To do:
Below this line is a set of entries; quote exactly the lines from the line that contains "The theory after" to the line that contains "182.57 | 192.50 |", both lines included.

Recorded data

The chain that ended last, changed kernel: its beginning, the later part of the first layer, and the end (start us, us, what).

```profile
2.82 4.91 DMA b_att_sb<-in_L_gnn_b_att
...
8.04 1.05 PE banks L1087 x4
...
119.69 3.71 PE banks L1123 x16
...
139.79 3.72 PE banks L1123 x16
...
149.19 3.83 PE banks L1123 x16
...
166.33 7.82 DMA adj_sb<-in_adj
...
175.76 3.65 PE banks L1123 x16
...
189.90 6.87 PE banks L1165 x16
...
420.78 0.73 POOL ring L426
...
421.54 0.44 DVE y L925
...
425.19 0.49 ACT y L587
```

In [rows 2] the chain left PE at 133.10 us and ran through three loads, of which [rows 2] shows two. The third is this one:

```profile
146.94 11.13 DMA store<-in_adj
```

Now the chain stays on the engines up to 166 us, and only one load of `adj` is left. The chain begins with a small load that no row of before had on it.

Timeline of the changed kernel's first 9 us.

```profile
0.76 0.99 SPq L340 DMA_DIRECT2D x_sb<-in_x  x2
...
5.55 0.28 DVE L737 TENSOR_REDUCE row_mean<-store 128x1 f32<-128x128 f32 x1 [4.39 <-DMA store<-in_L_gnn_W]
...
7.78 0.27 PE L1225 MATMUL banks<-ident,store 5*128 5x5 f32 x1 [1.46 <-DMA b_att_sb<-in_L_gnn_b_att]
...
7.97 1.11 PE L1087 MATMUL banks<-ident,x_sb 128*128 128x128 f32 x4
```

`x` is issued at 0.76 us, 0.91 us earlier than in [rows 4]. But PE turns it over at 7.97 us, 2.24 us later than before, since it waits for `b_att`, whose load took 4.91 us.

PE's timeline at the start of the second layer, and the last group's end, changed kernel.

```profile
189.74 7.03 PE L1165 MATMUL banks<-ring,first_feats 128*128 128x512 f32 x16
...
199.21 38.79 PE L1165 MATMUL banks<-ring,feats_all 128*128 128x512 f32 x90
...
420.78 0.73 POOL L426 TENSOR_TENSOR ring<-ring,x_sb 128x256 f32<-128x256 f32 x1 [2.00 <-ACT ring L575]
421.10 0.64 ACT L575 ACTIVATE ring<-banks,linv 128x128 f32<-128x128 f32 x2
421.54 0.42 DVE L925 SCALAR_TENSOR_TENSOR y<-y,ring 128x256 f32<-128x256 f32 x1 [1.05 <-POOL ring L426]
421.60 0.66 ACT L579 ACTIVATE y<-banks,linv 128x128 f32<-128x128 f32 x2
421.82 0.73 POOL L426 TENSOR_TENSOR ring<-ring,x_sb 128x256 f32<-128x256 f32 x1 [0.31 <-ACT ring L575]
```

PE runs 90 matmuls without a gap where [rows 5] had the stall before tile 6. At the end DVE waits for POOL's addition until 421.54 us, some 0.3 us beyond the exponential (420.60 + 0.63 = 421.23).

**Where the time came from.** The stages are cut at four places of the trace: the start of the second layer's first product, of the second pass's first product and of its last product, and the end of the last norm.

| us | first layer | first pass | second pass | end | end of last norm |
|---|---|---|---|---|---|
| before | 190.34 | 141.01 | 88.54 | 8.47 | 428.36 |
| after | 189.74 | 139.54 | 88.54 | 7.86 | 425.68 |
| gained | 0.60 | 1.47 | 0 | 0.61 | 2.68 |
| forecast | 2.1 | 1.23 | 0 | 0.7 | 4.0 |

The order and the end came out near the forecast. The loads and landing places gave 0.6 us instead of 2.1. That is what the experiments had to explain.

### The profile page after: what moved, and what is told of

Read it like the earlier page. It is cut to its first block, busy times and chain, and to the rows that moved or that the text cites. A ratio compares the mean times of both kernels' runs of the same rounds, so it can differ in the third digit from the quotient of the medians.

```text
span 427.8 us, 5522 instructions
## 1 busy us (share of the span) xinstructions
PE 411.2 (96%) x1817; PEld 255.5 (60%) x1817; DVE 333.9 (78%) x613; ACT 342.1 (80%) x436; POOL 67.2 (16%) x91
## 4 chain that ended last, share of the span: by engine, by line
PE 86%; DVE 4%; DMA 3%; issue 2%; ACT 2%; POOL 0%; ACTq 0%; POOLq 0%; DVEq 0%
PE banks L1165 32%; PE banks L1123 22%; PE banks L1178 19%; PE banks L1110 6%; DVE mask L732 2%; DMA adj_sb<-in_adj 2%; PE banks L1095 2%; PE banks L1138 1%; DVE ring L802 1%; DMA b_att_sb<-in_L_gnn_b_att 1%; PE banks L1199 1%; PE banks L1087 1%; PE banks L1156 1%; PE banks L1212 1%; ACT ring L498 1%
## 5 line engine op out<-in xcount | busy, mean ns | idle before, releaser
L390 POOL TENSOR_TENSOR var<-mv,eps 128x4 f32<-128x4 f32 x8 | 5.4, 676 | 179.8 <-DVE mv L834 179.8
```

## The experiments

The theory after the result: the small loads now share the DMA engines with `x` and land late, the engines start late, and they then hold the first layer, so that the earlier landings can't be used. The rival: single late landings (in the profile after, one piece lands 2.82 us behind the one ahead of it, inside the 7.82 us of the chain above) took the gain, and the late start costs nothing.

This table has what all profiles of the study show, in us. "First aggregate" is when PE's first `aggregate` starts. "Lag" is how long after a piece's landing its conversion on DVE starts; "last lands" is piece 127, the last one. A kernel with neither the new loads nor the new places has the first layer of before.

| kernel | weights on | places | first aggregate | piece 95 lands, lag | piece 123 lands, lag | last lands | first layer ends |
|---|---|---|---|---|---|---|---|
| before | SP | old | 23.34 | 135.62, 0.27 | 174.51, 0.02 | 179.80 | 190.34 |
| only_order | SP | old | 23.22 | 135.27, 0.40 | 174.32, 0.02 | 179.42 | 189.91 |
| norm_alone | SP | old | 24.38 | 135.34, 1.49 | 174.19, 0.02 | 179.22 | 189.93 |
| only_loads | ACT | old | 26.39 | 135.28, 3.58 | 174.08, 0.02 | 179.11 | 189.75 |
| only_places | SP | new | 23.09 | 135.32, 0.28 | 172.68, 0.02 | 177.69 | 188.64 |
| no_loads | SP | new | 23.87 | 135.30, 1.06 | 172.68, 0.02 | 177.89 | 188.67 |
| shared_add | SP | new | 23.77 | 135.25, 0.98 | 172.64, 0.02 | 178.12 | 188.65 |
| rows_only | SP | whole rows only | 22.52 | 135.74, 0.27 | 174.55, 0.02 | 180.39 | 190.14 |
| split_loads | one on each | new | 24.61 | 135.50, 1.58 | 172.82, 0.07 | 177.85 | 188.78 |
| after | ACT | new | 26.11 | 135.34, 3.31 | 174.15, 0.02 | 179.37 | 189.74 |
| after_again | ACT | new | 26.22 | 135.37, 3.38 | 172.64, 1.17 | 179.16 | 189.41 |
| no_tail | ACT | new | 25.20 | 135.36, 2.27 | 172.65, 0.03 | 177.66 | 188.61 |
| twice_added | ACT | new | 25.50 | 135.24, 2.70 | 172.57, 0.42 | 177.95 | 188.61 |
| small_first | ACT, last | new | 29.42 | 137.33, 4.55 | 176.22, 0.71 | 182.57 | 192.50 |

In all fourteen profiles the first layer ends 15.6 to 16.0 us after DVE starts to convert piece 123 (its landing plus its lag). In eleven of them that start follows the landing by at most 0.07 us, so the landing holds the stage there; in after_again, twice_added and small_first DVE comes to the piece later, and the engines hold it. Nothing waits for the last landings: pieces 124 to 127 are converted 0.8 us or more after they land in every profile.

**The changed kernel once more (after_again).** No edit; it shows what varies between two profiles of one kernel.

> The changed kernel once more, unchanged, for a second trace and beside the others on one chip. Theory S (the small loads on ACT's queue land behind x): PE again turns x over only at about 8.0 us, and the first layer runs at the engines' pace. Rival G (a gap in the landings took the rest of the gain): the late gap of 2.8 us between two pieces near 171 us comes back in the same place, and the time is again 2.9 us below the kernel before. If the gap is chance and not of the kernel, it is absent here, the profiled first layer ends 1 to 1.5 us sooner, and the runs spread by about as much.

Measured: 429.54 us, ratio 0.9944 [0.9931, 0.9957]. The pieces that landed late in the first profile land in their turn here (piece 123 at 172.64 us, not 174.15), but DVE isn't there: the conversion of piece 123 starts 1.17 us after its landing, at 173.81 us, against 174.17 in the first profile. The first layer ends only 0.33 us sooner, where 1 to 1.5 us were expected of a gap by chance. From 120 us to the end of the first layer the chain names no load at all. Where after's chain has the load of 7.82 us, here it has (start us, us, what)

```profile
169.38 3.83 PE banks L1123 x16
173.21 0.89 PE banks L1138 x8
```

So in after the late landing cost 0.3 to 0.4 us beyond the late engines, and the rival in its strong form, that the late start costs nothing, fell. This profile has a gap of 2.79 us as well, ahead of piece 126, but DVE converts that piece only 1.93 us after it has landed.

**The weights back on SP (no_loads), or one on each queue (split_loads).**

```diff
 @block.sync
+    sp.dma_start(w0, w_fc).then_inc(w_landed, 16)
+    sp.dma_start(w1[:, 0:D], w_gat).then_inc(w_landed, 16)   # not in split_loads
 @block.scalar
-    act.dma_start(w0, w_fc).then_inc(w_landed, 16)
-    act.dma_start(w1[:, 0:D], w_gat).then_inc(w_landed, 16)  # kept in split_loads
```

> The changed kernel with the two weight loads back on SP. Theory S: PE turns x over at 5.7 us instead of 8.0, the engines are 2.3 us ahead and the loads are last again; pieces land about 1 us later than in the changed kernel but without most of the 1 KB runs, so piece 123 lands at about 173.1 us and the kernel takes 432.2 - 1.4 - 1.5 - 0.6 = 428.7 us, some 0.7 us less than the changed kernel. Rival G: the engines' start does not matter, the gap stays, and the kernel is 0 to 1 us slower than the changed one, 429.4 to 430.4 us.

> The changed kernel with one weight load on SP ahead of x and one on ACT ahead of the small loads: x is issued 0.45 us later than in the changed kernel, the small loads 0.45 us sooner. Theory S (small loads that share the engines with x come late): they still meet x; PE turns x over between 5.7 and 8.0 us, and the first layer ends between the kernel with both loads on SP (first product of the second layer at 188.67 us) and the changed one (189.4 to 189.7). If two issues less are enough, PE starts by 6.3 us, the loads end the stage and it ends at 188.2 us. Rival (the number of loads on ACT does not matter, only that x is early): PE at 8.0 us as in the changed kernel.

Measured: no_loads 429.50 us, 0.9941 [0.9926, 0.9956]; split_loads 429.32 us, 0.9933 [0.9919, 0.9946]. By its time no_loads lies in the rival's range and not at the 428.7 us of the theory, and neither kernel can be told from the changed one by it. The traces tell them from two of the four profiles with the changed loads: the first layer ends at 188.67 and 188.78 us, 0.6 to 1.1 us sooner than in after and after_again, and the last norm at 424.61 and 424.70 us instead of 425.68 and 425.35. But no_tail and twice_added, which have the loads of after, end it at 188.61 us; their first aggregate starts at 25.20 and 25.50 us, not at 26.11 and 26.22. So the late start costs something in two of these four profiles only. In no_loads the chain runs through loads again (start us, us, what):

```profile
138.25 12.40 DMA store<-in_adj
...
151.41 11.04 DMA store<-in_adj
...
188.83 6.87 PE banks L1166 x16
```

Finished exercise:
The theory after the result: the small loads now share the DMA engines with `x` and land late, the engines start late, and they then hold the first layer, so that the earlier landings can't be used. The rival: single late landings (in the profile after, one piece lands 2.82 us behind the one ahead of it, inside the 7.82 us of the chain above) took the gain, and the late start costs nothing.

This table has what all profiles of the study show, in us. "First aggregate" is when PE's first `aggregate` starts. "Lag" is how long after a piece's landing its conversion on DVE starts; "last lands" is piece 127, the last one. A kernel with neither the new loads nor the new places has the first layer of before.

| kernel | weights on | places | first aggregate | piece 95 lands, lag | piece 123 lands, lag | last lands | first layer ends |
|---|---|---|---|---|---|---|---|
| before | SP | old | 23.34 | 135.62, 0.27 | 174.51, 0.02 | 179.80 | 190.34 |
| only_order | SP | old | 23.22 | 135.27, 0.40 | 174.32, 0.02 | 179.42 | 189.91 |
| norm_alone | SP | old | 24.38 | 135.34, 1.49 | 174.19, 0.02 | 179.22 | 189.93 |
| only_loads | ACT | old | 26.39 | 135.28, 3.58 | 174.08, 0.02 | 179.11 | 189.75 |
| only_places | SP | new | 23.09 | 135.32, 0.28 | 172.68, 0.02 | 177.69 | 188.64 |
| no_loads | SP | new | 23.87 | 135.30, 1.06 | 172.68, 0.02 | 177.89 | 188.67 |
| shared_add | SP | new | 23.77 | 135.25, 0.98 | 172.64, 0.02 | 178.12 | 188.65 |
| rows_only | SP | whole rows only | 22.52 | 135.74, 0.27 | 174.55, 0.02 | 180.39 | 190.14 |
| split_loads | one on each | new | 24.61 | 135.50, 1.58 | 172.82, 0.07 | 177.85 | 188.78 |
| after | ACT | new | 26.11 | 135.34, 3.31 | 174.15, 0.02 | 179.37 | 189.74 |
| after_again | ACT | new | 26.22 | 135.37, 3.38 | 172.64, 1.17 | 179.16 | 189.41 |
| no_tail | ACT | new | 25.20 | 135.36, 2.27 | 172.65, 0.03 | 177.66 | 188.61 |
| twice_added | ACT | new | 25.50 | 135.24, 2.70 | 172.57, 0.42 | 177.95 | 188.61 |
| small_first | ACT, last | new | 29.42 | 137.33, 4.55 | 176.22, 0.71 | 182.57 | 192.50 |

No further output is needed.